C. Many patients are in an intermediate condition—that is—they have an intermittent hypophagia which allows only a partial intake of food and supplements by mouth. For these patients, a practical solution is combining oral food/ONS with a supplemental PN which can be delivered daily or every other day. For patients suitable for a regimen of supplemental parenteral nutrition, it is important to know that there is a broad availability of nutritive admixtures on the market. There are 600-mL bags containing 600 nonprotein kcal and 35 g amino acid, which can cover approximately 40% of the macronutrient requirement of a medium-size patient and can be delivered in about eight hours in a central vein.

4. The Nutritional Regimen

The measured resting energy expenditure (REE) of HNC patients is around 22 kcal/Kg/day [42,43]. However, it is possible [44] that changes in the REE follow a U-shaped curve, with metabolic rates being highest at the beginning of treatment, end of treatment, and two weeks after treatment completion, and remaining high at one month after treatment completion compared to baseline [45]. De Souza et al. [46] studied 140 HNC patients and found that 57% of patients were hypermetabolic. The mean REE was 27 kcal/Kg/day (range 17–39) and the following equation was proposed to estimate the REE: 1042.34 + (124.28 × sex) − (10.08 × weight) + (19.32 × fat − free mass) where gender is 1 for male and 0 for female; weight is in Kg and fat-free mass is the value obtained by bioimpedance in Kg.

According to the experiences of some authors [12,14,47] an adequate regimen for a full nutritional support able to meet the requirements of the total energy expenditure should include ≥35 kcal/Kg/day and ≥1.5 g protein/Kg/day.

5. Recent Perspectives

Notably, there is a synergism between nutrition and physical exercise and the modern approach strongly suggests combining both interventions to nutritionally rehabilitate weight-losing patients [48]. A preliminary RCT combining nutritional support, anti-inflammatory agents and physical exercise [49] is under way. Also, there is evidence that most HNCs have a glycolytic phenotype and in these patients the use of a ketogenic diet to support the patient while reducing nutrients to the tumour appears attractive [50].

6. Conclusions

It is clear that negative effects of starvation and malnutrition are much better documented in literature than the potential benefits of nutritional support. Such evidence should not divert the attention of the oncologist to the nutritional issues of HNC patients for several reasons.

First, it is easier to find significant correlations between malnutrition and poor outcomes in large retrospective series than to get significant results from small groups of patients enrolled within prospective RCTs comparing nutritional support versus controls which usually require a long time to be performed.

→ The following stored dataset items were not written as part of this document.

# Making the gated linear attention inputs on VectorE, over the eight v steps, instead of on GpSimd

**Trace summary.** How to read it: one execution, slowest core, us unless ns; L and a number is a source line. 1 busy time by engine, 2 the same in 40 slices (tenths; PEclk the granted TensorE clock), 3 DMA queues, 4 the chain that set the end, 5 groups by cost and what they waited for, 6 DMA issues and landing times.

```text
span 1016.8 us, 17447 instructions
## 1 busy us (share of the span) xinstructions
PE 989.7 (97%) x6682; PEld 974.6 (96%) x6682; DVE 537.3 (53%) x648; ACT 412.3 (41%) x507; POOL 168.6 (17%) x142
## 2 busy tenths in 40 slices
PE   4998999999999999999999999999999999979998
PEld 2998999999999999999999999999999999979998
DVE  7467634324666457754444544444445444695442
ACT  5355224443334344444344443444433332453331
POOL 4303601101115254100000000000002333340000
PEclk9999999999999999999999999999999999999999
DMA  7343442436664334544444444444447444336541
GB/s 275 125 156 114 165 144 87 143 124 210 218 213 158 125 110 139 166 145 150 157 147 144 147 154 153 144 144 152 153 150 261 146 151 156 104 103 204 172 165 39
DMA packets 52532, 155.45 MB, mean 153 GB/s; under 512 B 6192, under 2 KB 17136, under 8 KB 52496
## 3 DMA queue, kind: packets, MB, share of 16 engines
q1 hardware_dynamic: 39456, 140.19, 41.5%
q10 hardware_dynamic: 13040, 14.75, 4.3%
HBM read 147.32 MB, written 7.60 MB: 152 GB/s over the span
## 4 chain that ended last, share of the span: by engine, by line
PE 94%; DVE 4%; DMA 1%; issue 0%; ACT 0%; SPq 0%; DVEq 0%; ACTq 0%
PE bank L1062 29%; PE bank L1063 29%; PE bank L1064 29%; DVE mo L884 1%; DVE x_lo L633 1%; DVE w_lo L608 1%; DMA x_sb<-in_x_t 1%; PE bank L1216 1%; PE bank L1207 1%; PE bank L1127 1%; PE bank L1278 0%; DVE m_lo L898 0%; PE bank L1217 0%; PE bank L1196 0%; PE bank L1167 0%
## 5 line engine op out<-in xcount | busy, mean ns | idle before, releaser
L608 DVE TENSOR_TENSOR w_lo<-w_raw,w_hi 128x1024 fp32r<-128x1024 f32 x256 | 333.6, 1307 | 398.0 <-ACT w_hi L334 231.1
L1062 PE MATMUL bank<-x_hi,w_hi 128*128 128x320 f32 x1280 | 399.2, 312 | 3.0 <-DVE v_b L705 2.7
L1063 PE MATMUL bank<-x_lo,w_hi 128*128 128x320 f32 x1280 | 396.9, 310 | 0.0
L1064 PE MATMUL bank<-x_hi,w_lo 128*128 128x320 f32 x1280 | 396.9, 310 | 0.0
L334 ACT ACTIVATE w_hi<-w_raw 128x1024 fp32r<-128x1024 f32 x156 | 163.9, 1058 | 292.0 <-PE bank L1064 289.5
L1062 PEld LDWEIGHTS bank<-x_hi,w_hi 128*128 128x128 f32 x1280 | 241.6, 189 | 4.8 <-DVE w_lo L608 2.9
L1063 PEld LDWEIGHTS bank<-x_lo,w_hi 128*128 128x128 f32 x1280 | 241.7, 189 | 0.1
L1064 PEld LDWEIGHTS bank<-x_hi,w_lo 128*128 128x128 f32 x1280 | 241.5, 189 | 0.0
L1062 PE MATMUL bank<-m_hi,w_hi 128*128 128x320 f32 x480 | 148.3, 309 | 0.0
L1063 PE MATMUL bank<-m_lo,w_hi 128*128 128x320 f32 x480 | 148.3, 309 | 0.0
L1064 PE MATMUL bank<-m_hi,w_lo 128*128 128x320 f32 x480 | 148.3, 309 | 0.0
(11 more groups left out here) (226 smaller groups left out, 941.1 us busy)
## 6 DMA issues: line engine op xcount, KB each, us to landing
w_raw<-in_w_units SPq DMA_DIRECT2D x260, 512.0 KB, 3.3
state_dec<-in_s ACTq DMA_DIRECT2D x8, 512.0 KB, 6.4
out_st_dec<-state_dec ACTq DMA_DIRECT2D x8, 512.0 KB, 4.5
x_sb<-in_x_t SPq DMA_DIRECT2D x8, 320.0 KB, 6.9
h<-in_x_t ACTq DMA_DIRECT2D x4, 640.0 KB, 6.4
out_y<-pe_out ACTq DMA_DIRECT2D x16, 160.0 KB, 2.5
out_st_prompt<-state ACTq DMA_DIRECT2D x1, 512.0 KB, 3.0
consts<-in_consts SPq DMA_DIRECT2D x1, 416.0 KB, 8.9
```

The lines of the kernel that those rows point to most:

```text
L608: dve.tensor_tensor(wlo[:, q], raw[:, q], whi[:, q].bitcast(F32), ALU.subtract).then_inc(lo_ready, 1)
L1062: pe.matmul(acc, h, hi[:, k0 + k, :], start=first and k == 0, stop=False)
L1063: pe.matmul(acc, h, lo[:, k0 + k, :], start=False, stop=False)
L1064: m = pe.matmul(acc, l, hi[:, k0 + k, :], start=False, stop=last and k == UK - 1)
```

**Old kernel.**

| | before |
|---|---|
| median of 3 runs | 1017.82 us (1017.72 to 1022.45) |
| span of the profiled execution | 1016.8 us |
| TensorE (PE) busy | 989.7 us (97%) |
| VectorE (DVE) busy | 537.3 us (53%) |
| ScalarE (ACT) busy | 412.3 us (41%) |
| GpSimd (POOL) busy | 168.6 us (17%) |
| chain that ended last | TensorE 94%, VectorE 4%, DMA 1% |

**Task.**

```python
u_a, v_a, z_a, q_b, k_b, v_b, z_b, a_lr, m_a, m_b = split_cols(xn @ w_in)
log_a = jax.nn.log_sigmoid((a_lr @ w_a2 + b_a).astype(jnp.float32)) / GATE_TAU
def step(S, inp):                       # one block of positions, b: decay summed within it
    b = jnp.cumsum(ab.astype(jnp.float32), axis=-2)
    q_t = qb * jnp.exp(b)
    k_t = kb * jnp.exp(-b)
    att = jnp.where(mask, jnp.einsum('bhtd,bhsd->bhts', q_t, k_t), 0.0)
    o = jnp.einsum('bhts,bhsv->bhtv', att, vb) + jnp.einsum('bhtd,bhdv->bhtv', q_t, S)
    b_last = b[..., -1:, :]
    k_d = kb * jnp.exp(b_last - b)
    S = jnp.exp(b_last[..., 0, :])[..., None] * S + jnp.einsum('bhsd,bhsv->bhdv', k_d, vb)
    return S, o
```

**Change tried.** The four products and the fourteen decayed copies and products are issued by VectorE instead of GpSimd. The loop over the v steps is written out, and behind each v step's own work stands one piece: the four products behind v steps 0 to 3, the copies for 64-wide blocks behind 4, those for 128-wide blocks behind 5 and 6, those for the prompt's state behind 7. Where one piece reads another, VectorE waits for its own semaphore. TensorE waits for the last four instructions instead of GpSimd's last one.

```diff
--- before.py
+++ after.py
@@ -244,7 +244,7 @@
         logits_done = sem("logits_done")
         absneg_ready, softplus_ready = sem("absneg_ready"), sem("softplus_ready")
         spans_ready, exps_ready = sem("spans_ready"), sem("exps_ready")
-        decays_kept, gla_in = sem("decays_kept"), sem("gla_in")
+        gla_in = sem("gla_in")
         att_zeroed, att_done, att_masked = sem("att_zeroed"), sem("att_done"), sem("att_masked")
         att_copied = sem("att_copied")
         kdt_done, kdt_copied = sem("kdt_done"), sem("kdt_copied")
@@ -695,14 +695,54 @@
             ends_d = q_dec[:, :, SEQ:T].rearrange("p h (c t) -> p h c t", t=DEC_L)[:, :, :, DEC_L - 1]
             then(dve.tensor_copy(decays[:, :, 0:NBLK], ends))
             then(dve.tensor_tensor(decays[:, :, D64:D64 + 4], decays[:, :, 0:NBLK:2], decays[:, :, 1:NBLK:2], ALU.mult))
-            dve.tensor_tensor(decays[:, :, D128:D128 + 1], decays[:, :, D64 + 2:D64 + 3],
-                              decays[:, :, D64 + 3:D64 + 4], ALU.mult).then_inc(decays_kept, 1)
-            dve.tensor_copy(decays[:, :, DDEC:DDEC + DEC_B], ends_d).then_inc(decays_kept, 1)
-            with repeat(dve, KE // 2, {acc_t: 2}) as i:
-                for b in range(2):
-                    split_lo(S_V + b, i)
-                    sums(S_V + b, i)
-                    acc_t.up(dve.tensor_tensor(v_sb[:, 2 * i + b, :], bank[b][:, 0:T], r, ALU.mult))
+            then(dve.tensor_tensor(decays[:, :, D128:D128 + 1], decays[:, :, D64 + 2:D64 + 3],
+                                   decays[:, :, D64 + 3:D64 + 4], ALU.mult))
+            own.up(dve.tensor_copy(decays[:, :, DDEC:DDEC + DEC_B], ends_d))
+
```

For ethical reasons, in many studies, control groups always maintain some nutritional support and are not severely malnourished which considerably weakens the power of comparative studies.

More importantly, the “treatment” arm in the published studies almost never received an optimized regimen. Current research emphasizes the need of a high-protein regimen with a special reference to protein-enriched, branched-chain amino acid and leucine [51]. Furthermore, it appears clear that even the optimal diet should be potentiated with the concurrent administration of anabolic and anticatabolic agents [48,51], but this approach has been little explored so far in HNC patients [52,53,54] despite promising preliminary results [30,31,53].